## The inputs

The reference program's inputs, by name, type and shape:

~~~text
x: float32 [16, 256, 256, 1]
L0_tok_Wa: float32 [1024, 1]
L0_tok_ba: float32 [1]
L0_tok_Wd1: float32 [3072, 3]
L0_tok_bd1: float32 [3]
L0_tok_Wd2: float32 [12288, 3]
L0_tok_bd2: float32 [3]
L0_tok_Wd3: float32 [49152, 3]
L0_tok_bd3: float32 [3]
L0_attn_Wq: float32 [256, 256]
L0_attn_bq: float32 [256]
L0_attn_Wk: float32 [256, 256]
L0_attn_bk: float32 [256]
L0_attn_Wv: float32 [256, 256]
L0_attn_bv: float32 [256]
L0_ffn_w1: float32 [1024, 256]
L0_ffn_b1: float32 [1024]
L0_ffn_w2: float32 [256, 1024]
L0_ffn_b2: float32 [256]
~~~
-.-.-
= Problem requirements =
The lines needed are the ones from the first line of the entries through the line that contains "L0_tok_Wd3: float32 [49152, 3]", given again without any change.

= Output =
## The inputs

The reference program's inputs, by name, type and shape:

~~~text
x: float32 [16, 256, 256, 1]
L0_tok_Wa: float32 [1024, 1]
L0_tok_ba: float32 [1]
L0_tok_Wd1: float32 [3072, 3]
L0_tok_bd1: float32 [3]
L0_tok_Wd2: float32 [12288, 3]
L0_tok_bd2: float32 [3]
L0_tok_Wd3: float32 [49152, 3]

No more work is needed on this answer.